To paraphrase Owen Wilson, what D&G’s idea of desiring-production presupposes is, “what if it didn’t?” In place of the desire of a given subject in a given world is the drive (what D&G call “machine”) of desiring-production. This drive produces the subject that does the desiring (the firm), as well as the world that the subject is in (the interest rate, profitablility, everything else downstream of the investment decision). In our terms, there aren’t already objects in the world that are capital goods, instead, investment is the name for the force that creates firms, capital goods, and savings simultaneously. Desiring-production – like investment – is free to roam and has no reality principle to clamp down on it, since the objects that it generates make up the reality that would – in the Freudian scheme – intrude. Anything is possible, on a long enough timeline.
Where this becomes useful for thinking about the economy is when we realize that no amount of tinkering with interest rates is equivalent to the decision to invest. Investment isn’t a constant desire in all firms in the economy only blocked by the level of the interest rate. Instead, it is the very thing that generates both firms and the interest rate itself.

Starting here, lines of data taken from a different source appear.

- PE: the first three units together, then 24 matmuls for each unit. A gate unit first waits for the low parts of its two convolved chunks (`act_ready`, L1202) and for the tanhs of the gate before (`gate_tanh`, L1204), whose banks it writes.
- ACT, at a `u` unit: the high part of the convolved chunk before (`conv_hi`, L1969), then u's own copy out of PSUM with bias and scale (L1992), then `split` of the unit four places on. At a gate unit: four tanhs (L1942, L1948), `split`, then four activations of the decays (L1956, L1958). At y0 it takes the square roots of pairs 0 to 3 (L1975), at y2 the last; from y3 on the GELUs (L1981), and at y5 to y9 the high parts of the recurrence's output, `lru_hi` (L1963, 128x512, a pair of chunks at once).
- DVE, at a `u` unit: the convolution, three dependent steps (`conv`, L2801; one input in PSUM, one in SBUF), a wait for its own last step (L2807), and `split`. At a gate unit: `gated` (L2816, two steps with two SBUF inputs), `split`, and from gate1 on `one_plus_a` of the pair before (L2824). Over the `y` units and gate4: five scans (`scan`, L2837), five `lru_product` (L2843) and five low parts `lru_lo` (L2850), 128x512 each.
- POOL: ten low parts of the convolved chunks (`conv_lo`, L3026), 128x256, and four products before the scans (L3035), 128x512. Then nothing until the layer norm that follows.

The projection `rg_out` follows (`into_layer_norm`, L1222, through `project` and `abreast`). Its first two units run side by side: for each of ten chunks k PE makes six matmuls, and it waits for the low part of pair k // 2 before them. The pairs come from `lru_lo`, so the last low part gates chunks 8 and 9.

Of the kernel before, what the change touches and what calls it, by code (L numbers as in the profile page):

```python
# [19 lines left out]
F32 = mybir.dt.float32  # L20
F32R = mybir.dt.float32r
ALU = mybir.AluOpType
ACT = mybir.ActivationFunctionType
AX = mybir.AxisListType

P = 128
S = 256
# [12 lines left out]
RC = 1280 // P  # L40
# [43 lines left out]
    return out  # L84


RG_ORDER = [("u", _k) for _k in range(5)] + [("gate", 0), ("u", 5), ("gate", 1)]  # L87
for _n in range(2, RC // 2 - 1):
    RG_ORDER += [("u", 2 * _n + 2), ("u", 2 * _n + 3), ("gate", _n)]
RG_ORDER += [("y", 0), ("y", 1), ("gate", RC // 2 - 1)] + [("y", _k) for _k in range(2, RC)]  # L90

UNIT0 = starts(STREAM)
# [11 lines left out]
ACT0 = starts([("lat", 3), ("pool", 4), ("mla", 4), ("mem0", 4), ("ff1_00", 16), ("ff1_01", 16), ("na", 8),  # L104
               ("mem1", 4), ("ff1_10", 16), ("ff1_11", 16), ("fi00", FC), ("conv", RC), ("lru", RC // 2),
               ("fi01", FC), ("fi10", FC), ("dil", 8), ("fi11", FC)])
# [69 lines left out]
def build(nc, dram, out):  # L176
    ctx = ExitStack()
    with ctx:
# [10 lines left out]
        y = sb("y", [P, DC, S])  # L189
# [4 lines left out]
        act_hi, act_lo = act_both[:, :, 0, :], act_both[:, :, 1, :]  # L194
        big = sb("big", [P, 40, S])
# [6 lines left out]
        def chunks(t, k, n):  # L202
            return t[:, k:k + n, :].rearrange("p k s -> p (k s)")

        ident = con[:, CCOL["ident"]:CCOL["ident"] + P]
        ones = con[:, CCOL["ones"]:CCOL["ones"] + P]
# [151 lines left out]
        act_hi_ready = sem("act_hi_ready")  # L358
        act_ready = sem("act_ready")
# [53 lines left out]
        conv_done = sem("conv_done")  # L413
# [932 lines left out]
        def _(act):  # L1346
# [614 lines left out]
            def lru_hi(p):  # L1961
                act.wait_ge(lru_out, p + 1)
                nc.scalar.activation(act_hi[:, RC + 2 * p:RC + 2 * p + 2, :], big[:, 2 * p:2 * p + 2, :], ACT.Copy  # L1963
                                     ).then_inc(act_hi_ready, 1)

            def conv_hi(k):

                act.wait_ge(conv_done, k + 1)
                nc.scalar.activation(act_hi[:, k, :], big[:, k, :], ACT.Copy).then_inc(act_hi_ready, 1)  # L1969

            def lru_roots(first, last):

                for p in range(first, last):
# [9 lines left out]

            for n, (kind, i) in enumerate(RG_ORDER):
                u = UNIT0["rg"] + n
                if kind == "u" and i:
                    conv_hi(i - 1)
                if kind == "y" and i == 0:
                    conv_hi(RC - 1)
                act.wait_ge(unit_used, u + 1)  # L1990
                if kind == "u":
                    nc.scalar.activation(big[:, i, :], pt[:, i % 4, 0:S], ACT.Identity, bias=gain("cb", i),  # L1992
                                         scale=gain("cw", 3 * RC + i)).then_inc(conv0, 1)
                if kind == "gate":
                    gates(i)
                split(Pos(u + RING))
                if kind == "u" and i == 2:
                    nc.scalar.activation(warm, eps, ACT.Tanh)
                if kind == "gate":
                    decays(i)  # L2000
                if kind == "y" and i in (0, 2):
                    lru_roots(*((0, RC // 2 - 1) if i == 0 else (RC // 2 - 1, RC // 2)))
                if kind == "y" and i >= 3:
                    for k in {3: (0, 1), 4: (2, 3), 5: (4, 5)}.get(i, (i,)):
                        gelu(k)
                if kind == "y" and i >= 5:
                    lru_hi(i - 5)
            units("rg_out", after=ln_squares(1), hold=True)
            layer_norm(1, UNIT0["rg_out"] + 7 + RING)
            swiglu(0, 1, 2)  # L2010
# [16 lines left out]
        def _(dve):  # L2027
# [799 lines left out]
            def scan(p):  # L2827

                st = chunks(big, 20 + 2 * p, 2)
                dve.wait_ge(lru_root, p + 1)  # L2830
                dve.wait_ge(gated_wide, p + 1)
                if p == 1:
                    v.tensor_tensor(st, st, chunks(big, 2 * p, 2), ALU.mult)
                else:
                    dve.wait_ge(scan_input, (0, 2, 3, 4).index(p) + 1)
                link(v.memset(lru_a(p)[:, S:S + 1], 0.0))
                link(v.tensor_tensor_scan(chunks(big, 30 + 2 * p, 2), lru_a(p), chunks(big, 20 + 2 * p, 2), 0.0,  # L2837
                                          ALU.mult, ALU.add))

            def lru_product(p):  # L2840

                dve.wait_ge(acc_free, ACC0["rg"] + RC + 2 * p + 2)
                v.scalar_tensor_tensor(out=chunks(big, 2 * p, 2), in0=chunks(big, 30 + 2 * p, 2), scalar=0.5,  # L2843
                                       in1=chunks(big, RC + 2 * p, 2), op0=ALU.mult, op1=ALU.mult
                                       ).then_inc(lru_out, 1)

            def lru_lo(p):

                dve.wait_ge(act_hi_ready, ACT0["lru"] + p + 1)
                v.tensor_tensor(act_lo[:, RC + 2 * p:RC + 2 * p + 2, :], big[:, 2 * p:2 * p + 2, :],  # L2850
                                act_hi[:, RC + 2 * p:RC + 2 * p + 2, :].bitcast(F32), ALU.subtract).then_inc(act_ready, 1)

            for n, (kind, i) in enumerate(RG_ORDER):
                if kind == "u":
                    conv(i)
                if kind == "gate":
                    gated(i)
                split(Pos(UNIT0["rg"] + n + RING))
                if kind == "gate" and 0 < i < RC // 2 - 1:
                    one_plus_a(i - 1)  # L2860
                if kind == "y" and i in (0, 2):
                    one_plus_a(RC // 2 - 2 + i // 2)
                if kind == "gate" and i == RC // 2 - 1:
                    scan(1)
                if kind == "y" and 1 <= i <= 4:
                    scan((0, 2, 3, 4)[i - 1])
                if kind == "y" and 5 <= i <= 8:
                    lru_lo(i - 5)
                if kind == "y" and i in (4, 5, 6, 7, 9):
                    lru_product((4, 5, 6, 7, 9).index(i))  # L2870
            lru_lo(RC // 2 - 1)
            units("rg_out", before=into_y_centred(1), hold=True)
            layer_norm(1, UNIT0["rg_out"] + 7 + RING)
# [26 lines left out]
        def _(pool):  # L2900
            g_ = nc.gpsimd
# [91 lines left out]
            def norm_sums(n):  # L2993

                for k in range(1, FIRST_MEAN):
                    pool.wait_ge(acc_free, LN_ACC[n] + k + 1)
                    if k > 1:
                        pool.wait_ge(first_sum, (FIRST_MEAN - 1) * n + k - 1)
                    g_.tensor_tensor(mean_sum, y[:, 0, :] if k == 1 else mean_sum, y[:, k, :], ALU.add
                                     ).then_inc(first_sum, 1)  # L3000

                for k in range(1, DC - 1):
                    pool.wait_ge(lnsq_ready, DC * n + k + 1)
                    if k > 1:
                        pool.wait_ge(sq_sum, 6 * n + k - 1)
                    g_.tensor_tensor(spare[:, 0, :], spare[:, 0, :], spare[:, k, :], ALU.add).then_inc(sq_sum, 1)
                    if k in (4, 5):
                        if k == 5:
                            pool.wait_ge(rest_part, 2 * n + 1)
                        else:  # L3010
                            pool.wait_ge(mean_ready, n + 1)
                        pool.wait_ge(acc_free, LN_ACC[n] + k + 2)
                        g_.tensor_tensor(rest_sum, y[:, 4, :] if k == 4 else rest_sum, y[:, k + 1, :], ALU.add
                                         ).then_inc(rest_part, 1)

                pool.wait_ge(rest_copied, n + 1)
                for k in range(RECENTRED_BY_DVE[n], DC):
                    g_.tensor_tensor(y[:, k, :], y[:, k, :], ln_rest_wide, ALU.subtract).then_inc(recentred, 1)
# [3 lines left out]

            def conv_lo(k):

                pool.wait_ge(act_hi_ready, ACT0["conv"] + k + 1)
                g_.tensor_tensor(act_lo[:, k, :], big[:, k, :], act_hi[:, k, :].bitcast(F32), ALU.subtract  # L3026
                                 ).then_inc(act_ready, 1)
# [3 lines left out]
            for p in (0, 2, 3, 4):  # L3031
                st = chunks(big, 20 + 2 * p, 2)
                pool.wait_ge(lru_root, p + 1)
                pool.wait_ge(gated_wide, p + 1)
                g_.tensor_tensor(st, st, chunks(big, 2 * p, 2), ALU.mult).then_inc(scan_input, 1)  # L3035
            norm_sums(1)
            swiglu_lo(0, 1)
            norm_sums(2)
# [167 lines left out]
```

It’s worth noting that Anti-Oedipus was written at the tail end of the trente glorieuses, an era when the French government stepped in to drive investment if the private sector wasn’t doing it. Desiring-production suffused the economy, simply because the government sought to insure adequate investment. Some readers of D&G have worried that their force of desiring-production – a pre-personal, pre-psychological machine for producing desire and subjects alike – meant that capitalism could never be superseded. Accelerationists believed it meant that capitalism itself was a pre-personal, apsychological force that it was both impossible and illegitimate to fight against, as it constructed the very subjects who claimed to fight it. Really, it’s just a good way of extending the idea of Keynes’ animal spirits, and the long-run hysteresis and path dependence engendered by the production and financing of capital goods.
This is ultimately kind of boring, so nobody really wants to argue for it as a reading, it’s much more fun to have desiring-production as an inhuman force that generates both capitalism and goofy sci-fi stories. Or Roko’s Basilisk! Anyway, the way to higher investment is not to attempt to remove a repressive reality by dropping the interest rate, but to produce new realities by having the only politically responsible actor – the government – invest directly.